Your goal. Scan the lines below for "removed" and copy the matches.

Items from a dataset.
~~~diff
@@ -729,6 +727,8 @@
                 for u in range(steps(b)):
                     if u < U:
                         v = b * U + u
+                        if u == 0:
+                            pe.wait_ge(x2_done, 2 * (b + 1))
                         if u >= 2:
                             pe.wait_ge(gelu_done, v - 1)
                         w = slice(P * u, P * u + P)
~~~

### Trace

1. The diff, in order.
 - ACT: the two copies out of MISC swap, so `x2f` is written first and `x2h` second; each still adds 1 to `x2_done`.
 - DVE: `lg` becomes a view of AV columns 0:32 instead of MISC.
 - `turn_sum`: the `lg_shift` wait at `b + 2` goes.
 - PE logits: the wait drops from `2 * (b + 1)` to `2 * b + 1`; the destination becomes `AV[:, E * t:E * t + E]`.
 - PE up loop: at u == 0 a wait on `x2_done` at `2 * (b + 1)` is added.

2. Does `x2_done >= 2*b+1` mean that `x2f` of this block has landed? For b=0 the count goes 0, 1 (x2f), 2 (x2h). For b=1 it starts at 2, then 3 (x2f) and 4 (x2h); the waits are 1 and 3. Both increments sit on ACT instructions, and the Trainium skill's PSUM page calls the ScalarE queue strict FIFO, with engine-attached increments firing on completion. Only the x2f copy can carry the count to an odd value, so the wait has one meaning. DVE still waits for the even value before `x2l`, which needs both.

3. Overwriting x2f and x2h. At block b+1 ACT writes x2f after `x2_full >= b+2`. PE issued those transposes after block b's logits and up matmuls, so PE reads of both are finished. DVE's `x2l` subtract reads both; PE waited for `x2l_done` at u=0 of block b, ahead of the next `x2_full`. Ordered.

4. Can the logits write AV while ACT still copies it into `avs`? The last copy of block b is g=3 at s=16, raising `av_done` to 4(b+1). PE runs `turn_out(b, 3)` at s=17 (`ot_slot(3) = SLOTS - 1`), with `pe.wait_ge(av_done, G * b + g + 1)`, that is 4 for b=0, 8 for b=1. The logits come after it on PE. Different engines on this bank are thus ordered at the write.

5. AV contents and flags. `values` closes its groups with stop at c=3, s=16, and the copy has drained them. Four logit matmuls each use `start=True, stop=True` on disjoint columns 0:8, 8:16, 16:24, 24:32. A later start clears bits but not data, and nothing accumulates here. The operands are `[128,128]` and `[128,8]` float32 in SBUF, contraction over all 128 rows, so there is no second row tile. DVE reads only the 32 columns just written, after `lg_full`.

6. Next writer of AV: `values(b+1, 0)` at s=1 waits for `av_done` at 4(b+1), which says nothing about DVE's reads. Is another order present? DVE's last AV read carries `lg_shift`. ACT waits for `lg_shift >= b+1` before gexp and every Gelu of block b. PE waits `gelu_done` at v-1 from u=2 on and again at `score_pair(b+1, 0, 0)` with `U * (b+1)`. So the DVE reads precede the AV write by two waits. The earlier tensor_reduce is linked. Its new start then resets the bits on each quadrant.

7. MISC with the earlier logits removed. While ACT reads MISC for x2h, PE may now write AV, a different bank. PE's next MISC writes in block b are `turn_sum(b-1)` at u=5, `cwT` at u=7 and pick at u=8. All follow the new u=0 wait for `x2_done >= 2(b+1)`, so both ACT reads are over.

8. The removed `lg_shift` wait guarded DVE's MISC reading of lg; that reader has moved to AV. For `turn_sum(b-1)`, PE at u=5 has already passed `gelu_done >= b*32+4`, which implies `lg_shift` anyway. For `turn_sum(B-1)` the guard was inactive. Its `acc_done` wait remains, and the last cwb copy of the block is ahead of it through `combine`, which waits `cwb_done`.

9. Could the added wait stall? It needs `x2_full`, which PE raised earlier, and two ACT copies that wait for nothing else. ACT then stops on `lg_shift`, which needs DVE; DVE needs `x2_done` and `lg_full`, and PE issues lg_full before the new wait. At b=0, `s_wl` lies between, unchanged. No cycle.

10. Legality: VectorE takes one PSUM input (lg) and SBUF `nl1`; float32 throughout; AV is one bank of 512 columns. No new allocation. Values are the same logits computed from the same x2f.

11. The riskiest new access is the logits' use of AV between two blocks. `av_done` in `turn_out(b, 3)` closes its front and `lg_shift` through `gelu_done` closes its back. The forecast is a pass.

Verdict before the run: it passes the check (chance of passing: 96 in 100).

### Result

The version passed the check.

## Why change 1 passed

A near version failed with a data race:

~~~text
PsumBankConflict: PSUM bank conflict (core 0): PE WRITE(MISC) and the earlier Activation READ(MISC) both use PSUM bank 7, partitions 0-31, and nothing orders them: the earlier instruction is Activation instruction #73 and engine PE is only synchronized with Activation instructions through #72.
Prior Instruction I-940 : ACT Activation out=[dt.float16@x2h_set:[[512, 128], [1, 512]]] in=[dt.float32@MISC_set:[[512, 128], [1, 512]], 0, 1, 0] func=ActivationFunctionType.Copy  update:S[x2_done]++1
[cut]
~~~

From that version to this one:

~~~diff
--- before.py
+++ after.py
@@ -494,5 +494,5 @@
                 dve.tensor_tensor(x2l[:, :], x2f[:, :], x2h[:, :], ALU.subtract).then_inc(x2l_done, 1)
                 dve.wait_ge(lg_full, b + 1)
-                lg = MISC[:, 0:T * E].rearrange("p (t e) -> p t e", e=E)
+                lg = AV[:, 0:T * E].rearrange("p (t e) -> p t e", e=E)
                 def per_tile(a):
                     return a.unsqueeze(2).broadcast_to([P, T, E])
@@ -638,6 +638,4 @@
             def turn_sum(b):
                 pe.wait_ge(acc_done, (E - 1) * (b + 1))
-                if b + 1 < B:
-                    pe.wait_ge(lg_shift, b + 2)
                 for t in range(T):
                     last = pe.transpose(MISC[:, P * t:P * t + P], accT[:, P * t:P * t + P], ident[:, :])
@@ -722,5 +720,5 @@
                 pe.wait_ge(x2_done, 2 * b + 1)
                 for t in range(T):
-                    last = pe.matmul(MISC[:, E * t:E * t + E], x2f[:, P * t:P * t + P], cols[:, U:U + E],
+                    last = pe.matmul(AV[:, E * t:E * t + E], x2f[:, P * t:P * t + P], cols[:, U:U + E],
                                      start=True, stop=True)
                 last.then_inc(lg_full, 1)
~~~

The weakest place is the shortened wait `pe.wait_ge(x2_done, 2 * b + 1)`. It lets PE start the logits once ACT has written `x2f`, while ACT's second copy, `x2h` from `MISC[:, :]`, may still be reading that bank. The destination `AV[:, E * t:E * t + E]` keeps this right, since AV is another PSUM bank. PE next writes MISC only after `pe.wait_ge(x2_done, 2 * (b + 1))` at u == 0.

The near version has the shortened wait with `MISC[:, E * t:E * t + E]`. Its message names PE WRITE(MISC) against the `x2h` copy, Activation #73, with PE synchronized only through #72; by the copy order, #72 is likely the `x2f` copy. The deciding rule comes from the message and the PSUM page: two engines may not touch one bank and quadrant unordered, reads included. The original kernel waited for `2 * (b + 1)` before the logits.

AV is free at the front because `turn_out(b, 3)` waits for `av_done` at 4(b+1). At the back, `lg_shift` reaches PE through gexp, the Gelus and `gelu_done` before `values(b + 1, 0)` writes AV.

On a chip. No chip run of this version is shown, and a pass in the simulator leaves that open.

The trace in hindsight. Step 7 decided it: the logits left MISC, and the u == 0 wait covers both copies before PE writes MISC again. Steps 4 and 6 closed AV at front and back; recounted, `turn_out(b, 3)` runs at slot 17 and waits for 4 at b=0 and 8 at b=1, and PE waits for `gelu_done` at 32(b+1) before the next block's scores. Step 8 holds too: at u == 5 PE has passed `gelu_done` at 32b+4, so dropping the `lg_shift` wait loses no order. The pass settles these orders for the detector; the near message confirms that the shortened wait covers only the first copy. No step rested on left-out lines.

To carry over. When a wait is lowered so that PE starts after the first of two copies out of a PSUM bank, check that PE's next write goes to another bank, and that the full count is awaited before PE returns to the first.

Result of the task.
7. MISC with the earlier logits removed. While ACT reads MISC for x2h, PE may now write AV, a different bank. PE's next MISC writes in block b are `turn_sum(b-1)` at u=5, `cwT` at u=7 and pick at u=8. All follow the new u=0 wait for `x2_done >= 2(b+1)`, so both ACT reads are over.
8. The removed `lg_shift` wait guarded DVE's MISC reading of lg; that reader has moved to AV. For `turn_sum(b-1)`, PE at u=5 has already passed `gelu_done >= b*32+4`, which implies `lg_shift` anyway. For `turn_sum(B-1)` the guard was inactive. Its `acc_done` wait remains, and the last cwb copy of the block is ahead of it through `combine`, which waits `cwb_done`.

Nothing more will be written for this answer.